_WHAT TO PRODUCE:_
Read the lines of the data below and retrieve those with "forms".

Stored records
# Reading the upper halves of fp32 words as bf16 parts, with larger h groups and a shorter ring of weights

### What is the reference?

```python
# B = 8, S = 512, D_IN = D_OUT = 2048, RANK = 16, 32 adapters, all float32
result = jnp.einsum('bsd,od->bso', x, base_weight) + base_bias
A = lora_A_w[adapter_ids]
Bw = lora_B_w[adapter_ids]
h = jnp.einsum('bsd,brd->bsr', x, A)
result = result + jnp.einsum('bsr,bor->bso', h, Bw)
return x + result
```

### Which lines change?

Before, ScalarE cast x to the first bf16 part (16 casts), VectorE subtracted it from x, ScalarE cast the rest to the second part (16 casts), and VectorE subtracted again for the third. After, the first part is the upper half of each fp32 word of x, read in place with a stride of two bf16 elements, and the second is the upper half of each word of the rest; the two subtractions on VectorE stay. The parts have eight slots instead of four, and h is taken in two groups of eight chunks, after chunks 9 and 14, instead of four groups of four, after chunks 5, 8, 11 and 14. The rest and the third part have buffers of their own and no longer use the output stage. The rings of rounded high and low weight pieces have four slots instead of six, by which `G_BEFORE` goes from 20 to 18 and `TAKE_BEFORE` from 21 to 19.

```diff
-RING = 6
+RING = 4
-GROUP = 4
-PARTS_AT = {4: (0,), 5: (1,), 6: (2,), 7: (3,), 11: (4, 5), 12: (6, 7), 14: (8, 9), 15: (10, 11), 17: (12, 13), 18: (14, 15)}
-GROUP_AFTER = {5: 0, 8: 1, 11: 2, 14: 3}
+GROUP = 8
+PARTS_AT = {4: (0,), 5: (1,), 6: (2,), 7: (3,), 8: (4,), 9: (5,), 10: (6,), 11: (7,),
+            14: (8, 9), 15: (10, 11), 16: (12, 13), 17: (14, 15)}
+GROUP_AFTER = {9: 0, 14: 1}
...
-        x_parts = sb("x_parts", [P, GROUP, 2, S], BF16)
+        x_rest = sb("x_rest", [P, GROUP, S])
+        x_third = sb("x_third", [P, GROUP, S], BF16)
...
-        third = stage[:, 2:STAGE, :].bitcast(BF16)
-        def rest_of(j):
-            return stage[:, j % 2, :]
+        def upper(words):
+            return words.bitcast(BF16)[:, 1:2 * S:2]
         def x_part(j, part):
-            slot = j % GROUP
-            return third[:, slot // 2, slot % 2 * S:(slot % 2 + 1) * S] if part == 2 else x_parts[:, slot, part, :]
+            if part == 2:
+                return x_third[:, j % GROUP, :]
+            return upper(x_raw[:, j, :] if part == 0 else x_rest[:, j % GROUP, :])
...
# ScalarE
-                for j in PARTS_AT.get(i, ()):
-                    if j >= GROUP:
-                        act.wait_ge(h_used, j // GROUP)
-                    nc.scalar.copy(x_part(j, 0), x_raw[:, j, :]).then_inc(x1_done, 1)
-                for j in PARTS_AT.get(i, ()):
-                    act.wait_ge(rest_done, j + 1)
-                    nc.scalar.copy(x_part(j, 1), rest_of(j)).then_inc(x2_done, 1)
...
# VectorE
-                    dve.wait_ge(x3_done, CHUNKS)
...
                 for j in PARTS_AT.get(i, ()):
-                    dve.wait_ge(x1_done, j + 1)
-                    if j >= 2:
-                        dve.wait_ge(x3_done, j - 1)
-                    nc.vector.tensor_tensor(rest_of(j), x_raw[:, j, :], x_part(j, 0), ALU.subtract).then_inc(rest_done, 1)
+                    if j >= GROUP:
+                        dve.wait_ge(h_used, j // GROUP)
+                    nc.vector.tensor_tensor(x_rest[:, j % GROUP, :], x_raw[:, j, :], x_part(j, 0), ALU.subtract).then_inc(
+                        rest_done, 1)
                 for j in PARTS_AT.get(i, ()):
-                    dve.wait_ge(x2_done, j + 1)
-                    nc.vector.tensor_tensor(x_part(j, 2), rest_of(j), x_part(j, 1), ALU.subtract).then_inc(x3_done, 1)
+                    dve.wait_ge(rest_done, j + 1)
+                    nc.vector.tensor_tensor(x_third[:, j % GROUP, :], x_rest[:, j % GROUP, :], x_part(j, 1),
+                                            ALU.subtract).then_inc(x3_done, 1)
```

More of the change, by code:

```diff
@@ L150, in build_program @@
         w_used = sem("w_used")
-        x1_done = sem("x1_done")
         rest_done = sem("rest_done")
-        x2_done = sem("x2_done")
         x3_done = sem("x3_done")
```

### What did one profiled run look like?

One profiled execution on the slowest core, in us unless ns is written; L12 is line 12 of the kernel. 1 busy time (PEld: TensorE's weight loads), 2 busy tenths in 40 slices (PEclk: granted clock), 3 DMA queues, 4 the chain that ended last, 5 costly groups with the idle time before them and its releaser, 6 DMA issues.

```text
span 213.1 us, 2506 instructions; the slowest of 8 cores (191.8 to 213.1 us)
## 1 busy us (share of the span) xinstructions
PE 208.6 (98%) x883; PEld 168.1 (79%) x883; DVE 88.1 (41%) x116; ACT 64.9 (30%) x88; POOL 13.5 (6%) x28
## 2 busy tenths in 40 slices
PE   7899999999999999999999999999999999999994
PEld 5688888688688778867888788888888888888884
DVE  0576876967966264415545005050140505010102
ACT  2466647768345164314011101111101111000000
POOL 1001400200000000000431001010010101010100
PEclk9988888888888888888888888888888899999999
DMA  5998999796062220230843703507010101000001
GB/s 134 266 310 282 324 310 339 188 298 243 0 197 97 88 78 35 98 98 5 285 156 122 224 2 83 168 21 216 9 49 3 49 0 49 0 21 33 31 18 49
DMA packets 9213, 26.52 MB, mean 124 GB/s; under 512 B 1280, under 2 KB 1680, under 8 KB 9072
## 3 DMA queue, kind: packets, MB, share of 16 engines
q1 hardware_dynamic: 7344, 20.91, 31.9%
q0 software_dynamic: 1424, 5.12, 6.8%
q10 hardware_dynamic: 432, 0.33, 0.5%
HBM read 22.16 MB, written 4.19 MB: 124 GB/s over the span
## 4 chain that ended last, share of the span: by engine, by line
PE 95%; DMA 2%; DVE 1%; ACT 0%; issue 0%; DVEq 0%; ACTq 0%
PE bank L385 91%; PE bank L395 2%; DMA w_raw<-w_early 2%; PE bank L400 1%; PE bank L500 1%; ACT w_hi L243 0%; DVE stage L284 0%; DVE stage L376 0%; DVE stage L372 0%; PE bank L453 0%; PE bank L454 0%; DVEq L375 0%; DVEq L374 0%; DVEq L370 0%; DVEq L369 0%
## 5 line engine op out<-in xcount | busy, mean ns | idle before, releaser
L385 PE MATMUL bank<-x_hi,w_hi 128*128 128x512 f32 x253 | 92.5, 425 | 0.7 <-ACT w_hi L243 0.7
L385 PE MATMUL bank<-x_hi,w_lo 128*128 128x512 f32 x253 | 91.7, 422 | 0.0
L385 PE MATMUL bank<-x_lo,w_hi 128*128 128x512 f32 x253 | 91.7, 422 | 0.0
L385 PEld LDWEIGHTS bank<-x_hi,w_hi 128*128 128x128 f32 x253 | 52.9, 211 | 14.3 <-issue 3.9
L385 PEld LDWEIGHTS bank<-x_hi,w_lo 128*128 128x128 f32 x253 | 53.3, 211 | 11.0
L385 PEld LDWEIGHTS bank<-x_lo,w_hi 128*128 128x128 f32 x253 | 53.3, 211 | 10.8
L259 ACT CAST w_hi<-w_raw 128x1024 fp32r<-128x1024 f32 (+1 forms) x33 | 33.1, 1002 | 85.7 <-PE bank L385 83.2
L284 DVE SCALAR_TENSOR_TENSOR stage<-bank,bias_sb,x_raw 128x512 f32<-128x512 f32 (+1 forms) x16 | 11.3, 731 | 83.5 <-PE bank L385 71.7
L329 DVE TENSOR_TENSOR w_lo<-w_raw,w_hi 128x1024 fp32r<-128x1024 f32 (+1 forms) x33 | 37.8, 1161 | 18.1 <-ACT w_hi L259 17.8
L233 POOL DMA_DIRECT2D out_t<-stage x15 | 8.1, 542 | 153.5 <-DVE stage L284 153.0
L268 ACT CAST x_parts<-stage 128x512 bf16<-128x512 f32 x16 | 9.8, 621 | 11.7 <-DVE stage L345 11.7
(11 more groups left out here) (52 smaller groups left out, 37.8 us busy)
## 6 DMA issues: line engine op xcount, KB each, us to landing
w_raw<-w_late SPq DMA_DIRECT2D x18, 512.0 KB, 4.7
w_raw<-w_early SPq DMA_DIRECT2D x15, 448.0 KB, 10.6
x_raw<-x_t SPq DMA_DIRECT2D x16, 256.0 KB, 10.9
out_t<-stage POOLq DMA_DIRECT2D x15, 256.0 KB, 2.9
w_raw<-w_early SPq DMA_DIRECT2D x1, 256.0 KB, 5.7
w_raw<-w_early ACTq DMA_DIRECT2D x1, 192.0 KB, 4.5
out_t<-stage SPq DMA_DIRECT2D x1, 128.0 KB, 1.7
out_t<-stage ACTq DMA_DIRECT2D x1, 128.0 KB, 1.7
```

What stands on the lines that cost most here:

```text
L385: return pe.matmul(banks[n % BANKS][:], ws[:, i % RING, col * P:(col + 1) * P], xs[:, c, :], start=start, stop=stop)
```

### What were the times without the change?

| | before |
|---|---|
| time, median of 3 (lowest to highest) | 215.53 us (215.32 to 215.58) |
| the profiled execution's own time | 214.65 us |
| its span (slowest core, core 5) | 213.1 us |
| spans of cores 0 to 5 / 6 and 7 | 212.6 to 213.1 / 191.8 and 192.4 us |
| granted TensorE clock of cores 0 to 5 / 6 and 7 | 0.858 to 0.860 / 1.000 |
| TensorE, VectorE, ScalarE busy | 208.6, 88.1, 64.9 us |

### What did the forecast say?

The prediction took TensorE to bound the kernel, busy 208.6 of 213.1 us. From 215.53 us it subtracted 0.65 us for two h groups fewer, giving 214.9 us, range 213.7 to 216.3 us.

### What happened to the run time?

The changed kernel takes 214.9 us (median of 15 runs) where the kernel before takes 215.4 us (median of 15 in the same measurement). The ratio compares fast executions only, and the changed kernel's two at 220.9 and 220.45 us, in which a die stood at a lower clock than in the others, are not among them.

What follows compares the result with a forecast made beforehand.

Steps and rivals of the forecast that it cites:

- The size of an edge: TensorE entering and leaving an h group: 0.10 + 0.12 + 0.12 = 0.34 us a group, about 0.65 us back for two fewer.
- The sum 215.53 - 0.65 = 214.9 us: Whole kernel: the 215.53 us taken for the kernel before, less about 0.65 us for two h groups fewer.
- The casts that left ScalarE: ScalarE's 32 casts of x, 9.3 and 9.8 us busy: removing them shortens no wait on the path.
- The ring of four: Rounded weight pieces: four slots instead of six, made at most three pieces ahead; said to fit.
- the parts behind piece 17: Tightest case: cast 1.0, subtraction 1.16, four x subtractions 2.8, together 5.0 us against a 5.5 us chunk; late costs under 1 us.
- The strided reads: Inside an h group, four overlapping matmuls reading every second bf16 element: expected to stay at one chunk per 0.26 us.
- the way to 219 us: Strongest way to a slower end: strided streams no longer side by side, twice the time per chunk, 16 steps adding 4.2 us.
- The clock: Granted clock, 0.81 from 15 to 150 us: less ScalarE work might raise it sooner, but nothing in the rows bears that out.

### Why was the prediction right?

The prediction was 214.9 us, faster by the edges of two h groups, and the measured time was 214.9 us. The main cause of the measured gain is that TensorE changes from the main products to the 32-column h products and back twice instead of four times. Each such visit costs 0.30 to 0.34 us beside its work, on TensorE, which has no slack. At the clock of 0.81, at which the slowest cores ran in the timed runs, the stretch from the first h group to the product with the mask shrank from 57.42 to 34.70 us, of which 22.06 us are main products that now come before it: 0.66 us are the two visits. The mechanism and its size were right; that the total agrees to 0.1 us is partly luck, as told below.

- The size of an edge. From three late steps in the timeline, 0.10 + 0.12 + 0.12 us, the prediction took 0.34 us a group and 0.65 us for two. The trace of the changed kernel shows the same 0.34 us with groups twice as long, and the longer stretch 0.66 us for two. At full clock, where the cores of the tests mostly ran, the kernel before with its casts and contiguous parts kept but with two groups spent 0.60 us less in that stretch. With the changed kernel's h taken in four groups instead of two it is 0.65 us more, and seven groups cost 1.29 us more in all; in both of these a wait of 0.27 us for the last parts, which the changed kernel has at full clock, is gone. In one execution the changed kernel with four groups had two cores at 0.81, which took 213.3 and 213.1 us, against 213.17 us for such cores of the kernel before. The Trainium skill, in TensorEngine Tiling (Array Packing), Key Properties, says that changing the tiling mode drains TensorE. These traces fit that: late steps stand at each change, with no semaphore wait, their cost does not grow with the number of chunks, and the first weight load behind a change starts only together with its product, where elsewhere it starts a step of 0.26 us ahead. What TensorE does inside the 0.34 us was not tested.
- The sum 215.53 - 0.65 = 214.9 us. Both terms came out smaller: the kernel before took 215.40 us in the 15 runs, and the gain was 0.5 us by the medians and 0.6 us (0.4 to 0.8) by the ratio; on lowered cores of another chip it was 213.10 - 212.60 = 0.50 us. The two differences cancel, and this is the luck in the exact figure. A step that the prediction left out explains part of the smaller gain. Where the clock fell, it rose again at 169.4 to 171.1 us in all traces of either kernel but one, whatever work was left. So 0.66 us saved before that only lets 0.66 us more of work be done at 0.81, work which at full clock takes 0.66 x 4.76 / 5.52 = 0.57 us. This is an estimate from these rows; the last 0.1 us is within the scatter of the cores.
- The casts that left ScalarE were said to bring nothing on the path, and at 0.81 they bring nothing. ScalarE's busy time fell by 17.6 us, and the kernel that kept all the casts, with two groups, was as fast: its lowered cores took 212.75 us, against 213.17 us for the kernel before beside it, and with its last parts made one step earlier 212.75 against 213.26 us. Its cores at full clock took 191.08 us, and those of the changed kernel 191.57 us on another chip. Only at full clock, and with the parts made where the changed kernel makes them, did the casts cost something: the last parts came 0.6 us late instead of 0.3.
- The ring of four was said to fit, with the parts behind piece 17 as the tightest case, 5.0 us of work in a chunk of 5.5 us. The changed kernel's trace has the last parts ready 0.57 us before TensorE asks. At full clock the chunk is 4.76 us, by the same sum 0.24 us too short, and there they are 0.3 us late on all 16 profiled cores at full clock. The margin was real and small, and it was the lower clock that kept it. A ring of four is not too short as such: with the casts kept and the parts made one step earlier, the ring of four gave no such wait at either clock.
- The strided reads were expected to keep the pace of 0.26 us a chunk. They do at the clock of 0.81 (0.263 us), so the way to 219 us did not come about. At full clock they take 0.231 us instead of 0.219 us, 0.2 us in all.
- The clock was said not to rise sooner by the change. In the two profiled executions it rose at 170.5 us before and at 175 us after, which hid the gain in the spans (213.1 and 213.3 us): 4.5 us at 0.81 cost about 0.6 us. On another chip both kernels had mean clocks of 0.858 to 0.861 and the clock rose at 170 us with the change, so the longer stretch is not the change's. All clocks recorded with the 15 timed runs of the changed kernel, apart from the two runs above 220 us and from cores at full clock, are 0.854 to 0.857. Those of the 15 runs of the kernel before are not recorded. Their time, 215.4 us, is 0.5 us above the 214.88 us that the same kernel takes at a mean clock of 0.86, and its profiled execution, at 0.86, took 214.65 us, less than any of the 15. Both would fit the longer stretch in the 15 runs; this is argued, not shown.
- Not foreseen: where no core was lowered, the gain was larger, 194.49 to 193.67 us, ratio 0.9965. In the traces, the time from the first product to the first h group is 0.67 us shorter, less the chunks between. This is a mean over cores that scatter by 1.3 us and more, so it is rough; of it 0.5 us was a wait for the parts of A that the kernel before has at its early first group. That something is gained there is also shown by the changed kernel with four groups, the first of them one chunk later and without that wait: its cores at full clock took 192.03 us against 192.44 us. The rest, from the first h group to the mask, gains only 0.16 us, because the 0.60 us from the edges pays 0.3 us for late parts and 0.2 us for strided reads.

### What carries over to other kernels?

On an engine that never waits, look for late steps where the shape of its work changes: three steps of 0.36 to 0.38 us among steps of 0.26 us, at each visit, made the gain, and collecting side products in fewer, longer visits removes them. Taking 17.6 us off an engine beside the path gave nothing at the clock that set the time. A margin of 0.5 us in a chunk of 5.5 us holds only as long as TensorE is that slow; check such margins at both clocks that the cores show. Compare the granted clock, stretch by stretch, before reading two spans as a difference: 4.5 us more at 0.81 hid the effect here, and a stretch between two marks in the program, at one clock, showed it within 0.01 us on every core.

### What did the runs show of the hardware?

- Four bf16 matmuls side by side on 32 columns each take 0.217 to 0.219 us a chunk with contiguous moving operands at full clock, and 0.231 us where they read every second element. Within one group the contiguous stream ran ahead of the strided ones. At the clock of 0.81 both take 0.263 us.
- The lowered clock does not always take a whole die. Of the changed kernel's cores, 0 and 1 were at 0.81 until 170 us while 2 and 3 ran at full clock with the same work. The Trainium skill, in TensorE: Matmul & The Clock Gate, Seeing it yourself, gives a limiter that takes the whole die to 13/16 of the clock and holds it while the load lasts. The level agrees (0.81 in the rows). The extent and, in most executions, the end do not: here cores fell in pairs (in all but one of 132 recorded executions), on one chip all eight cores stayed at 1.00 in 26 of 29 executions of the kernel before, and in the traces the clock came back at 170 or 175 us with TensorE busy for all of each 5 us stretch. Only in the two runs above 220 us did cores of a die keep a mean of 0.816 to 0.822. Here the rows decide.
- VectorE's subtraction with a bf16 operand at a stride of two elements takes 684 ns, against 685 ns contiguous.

_ANSWER TO THE EXERCISE:_
L259 ACT CAST w_hi<-w_raw 128x1024 fp32r<-128x1024 f32 (+1 forms) x33 | 33.1, 1002 | 85.7 <-PE bank L385 83.2
L284 DVE SCALAR_TENSOR_TENSOR stage<-bank,bias_sb,x_raw 128x512 f32<-128x512 f32 (+1 forms) x16 | 11.3, 731 | 83.5 <-PE bank L385 71.7
L329 DVE TENSOR_TENSOR w_lo<-w_raw,w_hi 128x1024 fp32r<-128x1024 f32 (+1 forms) x33 | 37.8, 1161 | 18.1 <-ACT w_hi L259 17.8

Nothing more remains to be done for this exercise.